- EXERCISE AIM -
In the records that follow, locate every line with "scratch" and extract it.

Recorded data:
Content starts

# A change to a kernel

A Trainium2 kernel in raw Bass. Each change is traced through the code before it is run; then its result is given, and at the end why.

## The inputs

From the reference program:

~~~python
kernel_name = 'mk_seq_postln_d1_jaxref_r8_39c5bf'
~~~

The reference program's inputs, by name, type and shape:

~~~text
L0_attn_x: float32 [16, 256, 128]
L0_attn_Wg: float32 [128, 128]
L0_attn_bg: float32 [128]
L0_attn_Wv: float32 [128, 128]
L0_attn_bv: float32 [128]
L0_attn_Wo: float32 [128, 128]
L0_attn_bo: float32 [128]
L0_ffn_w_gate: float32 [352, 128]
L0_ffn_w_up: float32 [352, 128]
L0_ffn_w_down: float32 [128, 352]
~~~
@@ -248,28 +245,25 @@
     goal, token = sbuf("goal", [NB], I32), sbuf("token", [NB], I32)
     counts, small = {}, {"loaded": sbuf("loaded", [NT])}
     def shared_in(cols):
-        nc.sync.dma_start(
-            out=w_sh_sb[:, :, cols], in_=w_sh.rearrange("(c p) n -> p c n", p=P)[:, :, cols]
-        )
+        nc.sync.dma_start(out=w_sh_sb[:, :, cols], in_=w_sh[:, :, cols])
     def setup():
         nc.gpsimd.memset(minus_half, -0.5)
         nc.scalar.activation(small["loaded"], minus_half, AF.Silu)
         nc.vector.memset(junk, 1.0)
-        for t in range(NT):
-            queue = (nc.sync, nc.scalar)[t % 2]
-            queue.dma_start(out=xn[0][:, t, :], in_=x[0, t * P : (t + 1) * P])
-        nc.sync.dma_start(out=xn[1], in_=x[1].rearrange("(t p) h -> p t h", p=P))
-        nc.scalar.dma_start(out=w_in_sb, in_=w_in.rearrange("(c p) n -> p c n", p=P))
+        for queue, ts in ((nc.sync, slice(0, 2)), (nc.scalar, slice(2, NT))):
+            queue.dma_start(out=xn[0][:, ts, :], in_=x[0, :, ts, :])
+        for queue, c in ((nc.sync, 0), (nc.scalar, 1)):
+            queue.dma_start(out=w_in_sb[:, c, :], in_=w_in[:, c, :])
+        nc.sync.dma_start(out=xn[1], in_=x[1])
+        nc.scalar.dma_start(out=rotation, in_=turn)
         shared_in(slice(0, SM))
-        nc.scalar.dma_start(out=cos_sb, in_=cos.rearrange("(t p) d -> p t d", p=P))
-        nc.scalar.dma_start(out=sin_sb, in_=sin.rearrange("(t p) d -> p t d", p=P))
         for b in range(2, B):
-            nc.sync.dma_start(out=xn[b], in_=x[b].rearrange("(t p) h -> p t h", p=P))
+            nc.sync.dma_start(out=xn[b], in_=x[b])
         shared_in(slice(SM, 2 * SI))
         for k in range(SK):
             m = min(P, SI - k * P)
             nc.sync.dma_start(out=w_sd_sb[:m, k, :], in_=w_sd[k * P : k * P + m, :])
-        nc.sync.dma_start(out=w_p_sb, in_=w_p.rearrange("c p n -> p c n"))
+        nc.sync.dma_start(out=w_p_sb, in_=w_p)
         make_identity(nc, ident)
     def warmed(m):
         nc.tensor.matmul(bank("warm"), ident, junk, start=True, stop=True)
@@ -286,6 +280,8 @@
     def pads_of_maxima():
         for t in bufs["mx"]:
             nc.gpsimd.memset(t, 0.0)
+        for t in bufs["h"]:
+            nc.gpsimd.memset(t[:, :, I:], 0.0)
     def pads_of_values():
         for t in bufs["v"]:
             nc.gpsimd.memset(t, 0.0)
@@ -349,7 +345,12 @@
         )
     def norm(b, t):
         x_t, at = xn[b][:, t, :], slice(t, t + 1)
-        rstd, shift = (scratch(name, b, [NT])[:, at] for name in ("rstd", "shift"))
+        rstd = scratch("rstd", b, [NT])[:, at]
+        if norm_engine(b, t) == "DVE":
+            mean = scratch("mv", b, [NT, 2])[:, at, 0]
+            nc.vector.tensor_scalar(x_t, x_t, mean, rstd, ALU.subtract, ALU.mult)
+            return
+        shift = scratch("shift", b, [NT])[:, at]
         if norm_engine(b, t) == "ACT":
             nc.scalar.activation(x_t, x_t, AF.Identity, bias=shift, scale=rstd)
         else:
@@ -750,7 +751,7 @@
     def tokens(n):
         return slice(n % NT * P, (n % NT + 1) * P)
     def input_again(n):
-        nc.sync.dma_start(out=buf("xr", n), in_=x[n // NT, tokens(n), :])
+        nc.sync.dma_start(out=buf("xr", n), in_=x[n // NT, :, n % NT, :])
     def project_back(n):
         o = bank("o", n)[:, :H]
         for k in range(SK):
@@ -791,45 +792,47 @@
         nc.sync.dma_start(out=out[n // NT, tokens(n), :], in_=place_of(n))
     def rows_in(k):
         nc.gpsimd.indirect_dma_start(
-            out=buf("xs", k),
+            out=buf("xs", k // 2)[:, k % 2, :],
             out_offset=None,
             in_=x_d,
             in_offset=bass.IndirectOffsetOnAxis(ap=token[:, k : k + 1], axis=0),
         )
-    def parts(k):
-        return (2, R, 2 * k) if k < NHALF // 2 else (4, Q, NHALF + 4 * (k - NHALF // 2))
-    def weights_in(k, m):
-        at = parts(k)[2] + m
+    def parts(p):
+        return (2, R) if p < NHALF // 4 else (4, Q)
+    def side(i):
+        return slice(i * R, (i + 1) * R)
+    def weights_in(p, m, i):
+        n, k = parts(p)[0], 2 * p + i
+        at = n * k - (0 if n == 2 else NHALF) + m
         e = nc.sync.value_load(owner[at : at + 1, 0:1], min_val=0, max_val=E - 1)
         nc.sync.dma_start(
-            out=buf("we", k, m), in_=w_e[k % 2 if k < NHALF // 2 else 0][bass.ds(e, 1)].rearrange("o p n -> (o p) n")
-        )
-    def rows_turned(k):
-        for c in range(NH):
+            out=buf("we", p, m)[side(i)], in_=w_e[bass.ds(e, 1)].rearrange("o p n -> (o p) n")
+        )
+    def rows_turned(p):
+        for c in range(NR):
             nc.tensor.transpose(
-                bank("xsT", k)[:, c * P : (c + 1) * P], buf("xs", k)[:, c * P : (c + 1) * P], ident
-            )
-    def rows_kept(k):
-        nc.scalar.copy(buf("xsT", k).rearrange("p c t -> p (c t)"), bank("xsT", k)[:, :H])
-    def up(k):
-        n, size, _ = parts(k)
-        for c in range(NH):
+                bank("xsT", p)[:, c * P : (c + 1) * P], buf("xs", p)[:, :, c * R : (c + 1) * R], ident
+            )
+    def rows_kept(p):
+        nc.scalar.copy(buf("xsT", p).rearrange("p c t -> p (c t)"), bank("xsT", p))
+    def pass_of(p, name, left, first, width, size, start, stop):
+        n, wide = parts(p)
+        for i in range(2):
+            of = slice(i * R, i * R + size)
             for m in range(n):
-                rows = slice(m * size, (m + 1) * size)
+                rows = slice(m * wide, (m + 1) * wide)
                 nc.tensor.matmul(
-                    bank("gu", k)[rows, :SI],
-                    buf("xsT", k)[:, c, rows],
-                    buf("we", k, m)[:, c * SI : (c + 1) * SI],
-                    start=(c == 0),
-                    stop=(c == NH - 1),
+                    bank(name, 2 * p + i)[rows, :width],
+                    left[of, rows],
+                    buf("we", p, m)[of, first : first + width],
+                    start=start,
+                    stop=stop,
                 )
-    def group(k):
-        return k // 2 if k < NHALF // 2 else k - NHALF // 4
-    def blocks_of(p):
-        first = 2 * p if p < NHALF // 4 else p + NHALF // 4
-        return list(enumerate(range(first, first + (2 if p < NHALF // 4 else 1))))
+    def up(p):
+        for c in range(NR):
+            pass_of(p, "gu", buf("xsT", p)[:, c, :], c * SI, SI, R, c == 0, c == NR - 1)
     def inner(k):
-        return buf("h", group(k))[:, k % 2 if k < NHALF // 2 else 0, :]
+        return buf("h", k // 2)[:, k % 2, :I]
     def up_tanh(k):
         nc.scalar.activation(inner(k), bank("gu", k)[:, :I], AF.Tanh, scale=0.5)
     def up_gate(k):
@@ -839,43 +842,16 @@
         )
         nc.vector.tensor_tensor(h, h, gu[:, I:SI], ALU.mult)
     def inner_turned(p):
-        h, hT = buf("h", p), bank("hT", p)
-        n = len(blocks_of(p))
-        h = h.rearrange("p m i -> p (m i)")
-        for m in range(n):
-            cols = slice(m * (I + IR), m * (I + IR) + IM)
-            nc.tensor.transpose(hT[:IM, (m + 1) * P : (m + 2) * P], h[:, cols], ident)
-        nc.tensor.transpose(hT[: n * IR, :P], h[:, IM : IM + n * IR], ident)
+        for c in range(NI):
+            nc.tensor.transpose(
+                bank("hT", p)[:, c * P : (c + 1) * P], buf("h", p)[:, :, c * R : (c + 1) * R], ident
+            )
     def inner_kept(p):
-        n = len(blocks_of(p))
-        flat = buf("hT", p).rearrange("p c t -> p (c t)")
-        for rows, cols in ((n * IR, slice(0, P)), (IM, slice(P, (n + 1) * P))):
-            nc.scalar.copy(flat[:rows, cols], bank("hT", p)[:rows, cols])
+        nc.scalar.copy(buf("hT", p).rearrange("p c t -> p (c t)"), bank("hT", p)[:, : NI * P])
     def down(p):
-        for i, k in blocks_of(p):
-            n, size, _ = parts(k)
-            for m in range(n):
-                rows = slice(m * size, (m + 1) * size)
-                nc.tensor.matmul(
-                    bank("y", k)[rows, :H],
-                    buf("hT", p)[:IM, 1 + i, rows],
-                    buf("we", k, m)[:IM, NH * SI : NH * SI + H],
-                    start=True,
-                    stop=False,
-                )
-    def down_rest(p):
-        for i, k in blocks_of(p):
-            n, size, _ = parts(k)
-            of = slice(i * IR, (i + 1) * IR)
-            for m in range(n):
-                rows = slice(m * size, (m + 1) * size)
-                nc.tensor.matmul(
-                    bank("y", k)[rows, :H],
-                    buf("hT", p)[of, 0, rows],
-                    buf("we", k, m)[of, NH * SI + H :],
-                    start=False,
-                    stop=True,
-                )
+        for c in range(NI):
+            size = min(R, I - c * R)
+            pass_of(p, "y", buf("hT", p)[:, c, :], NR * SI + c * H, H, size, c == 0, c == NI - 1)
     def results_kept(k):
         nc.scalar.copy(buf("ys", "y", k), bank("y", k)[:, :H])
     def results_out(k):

Content ends

- RESULT FOR THIS TASK -
-        rstd, shift = (scratch(name, b, [NT])[:, at] for name in ("rstd", "shift"))
+        rstd = scratch("rstd", b, [NT])[:, at]
+            mean = scratch("mv", b, [NT, 2])[:, at, 0]
+        shift = scratch("shift", b, [NT])[:, at]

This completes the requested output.